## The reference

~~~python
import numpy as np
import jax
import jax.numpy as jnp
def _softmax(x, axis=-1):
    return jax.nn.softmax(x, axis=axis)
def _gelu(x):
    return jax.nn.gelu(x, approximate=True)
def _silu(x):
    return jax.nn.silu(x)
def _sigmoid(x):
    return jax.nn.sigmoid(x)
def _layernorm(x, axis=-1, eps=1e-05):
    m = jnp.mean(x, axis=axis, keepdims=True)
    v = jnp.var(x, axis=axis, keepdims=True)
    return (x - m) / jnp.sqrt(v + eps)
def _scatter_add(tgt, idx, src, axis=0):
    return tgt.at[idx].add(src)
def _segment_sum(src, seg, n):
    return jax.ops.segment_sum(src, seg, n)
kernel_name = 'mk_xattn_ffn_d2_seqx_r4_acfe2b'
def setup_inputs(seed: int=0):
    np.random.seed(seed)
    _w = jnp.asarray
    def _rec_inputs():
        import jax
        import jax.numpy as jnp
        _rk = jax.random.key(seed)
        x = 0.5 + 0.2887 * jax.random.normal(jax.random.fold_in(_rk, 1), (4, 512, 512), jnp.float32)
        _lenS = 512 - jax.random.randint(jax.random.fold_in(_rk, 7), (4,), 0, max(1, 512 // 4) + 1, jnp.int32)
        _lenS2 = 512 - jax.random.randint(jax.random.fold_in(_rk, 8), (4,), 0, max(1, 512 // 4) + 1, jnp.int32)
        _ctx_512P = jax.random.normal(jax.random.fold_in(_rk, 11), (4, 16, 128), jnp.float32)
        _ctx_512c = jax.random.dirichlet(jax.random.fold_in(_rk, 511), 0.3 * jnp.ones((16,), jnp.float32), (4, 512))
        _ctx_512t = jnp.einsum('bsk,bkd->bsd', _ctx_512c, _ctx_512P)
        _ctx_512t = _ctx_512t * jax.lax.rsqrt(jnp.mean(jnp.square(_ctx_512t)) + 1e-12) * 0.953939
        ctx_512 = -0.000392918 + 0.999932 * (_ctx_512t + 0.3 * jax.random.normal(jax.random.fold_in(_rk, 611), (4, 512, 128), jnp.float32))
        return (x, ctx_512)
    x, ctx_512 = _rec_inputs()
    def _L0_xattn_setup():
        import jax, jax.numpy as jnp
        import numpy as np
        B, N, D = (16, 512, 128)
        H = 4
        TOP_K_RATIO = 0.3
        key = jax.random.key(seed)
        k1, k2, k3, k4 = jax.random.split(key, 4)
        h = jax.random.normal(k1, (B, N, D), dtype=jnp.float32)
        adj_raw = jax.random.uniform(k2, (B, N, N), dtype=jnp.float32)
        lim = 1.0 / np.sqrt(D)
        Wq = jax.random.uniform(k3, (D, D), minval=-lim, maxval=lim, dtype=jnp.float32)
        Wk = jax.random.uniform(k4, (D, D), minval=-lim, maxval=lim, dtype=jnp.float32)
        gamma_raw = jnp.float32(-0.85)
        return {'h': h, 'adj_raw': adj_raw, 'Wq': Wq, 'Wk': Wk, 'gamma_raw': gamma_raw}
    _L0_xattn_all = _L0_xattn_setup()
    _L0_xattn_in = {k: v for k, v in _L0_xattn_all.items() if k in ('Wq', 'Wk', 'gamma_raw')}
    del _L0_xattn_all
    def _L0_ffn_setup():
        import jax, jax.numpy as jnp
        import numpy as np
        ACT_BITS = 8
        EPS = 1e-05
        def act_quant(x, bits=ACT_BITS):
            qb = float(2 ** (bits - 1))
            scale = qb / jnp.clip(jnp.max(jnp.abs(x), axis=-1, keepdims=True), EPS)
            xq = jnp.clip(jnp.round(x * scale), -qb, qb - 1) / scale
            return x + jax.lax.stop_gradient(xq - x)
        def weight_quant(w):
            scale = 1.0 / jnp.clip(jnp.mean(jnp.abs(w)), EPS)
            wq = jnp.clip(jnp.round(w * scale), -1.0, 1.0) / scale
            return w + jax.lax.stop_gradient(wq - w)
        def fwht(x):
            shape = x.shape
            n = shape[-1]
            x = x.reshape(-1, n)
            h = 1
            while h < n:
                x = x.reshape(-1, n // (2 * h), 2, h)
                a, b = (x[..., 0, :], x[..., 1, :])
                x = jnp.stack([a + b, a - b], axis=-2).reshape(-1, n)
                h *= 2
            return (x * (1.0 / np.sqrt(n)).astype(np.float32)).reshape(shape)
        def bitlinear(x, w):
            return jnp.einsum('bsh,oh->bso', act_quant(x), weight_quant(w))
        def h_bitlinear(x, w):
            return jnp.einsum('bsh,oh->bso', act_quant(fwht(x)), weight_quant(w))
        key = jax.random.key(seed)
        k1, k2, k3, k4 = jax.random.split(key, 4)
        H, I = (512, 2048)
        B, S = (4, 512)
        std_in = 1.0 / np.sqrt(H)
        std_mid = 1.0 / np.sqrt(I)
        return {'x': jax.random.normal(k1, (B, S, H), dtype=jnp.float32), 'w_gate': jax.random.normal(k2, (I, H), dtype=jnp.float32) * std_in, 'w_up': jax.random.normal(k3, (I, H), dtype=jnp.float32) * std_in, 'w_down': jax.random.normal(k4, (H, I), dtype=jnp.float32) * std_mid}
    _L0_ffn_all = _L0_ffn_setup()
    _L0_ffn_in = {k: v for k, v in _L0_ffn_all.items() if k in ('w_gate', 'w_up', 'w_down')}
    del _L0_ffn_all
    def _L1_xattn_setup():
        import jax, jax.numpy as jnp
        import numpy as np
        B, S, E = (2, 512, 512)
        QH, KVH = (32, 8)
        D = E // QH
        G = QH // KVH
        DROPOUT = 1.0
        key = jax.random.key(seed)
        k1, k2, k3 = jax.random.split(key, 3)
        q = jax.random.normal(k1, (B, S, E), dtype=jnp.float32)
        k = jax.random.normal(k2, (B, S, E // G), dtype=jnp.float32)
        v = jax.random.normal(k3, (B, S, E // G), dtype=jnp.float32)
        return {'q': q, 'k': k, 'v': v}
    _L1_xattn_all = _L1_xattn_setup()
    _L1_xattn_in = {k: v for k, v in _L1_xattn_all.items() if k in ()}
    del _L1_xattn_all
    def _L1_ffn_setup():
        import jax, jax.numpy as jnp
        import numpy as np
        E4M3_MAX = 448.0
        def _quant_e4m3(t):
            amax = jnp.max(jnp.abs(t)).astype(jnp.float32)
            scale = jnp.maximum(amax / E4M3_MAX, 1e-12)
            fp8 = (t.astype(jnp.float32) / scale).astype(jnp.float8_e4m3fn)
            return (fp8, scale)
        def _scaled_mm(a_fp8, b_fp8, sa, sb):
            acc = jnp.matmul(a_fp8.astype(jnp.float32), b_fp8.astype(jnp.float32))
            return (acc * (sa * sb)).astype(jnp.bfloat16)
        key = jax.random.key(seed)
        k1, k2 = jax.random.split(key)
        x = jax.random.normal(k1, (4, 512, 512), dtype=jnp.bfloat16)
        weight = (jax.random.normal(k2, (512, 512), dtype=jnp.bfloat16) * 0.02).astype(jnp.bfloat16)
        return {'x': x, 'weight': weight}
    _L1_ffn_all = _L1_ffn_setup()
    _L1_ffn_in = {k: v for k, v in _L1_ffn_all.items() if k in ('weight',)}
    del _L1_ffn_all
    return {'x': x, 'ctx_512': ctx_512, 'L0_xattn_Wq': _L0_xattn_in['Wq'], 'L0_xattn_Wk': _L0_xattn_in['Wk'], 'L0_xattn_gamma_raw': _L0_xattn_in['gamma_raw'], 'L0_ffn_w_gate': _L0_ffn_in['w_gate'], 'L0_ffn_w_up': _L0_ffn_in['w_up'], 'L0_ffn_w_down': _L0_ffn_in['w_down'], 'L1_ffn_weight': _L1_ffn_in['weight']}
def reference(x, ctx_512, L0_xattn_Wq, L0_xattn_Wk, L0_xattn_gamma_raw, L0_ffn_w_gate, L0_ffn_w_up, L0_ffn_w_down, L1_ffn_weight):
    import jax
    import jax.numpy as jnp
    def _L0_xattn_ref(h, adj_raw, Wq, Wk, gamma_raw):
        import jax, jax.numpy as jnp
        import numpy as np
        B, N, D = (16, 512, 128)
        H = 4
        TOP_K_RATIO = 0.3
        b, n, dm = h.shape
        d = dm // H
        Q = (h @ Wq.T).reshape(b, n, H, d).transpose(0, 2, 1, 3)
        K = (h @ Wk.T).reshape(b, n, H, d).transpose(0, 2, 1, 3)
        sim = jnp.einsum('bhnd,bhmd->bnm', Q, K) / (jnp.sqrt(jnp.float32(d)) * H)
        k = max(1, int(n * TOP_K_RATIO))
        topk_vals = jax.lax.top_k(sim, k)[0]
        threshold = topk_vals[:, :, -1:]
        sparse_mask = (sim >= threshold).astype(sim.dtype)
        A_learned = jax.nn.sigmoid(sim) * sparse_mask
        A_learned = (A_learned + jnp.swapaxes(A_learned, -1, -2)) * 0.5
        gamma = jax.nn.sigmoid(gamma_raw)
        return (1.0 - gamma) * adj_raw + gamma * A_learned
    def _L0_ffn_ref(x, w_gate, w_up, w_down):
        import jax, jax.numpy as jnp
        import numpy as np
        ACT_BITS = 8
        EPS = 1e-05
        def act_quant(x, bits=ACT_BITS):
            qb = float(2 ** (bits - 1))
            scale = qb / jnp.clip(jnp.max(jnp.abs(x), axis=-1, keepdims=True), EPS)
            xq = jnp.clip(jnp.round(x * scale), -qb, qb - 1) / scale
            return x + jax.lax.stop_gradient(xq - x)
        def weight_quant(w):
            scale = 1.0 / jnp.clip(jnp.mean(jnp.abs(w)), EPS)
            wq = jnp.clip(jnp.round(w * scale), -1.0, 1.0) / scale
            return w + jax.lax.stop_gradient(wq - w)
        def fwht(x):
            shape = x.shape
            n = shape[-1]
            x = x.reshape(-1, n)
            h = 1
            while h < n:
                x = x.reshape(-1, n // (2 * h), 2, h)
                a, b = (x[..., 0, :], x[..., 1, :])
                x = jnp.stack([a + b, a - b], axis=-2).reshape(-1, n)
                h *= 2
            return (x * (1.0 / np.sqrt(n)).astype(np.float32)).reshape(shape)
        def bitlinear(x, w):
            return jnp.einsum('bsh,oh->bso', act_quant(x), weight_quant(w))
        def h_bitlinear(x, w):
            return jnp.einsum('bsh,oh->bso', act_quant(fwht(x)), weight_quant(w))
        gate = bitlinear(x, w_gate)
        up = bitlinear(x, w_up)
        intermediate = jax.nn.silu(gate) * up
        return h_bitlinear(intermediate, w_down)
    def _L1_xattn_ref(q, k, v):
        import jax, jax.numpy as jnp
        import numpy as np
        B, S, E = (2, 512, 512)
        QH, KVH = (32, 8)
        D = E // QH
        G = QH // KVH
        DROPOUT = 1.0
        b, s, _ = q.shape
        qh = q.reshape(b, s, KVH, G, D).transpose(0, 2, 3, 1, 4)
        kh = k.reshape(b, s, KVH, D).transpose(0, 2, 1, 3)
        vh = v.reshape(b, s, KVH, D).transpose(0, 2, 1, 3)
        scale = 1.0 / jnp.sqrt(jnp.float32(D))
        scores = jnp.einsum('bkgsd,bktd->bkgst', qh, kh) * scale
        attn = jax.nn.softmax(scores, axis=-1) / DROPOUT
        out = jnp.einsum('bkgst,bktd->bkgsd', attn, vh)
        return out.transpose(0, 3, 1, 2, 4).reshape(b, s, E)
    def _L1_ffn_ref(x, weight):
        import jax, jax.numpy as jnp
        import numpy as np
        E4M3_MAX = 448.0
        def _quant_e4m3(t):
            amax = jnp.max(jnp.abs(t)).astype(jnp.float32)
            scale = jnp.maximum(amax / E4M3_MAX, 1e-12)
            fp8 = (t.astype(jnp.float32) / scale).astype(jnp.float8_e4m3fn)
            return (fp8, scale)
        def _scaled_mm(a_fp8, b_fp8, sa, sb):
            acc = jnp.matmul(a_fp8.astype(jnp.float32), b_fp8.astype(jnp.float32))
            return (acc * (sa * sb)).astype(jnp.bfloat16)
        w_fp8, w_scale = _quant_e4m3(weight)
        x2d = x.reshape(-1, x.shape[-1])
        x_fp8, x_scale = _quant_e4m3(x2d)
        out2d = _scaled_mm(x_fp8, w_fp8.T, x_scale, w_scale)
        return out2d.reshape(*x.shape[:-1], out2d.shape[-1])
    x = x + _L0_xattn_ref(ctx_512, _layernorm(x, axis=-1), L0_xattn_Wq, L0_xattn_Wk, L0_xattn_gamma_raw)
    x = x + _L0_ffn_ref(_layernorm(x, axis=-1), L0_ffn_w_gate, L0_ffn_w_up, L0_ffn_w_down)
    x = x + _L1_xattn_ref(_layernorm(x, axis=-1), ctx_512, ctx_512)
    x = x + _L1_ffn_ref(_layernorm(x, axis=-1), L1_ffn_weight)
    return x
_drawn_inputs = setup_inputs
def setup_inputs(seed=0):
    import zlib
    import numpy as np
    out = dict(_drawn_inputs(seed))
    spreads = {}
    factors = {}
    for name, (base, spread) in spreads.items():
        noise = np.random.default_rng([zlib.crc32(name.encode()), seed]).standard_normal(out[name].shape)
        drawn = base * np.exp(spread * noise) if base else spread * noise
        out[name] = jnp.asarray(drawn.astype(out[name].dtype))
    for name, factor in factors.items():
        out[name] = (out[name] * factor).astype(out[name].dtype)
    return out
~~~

++++++++

From the top of the material above, please transcribe each line exactly. Include the line with "kernel_name = 'mk_xattn_ffn_d2_seqx_r4_acfe2b'" and end there.

# [ANSWER TO THE PROBLEM]
## The reference

~~~python
import numpy as np
import jax
import jax.numpy as jnp
def _softmax(x, axis=-1):
    return jax.nn.softmax(x, axis=axis)
def _gelu(x):
    return jax.nn.gelu(x, approximate=True)
def _silu(x):
    return jax.nn.silu(x)
def _sigmoid(x):
    return jax.nn.sigmoid(x)
def _layernorm(x, axis=-1, eps=1e-05):
    m = jnp.mean(x, axis=axis, keepdims=True)
    v = jnp.var(x, axis=axis, keepdims=True)
    return (x - m) / jnp.sqrt(v + eps)
def _scatter_add(tgt, idx, src, axis=0):
    return tgt.at[idx].add(src)
def _segment_sum(src, seg, n):
    return jax.ops.segment_sum(src, seg, n)
kernel_name = 'mk_xattn_ffn_d2_seqx_r4_acfe2b'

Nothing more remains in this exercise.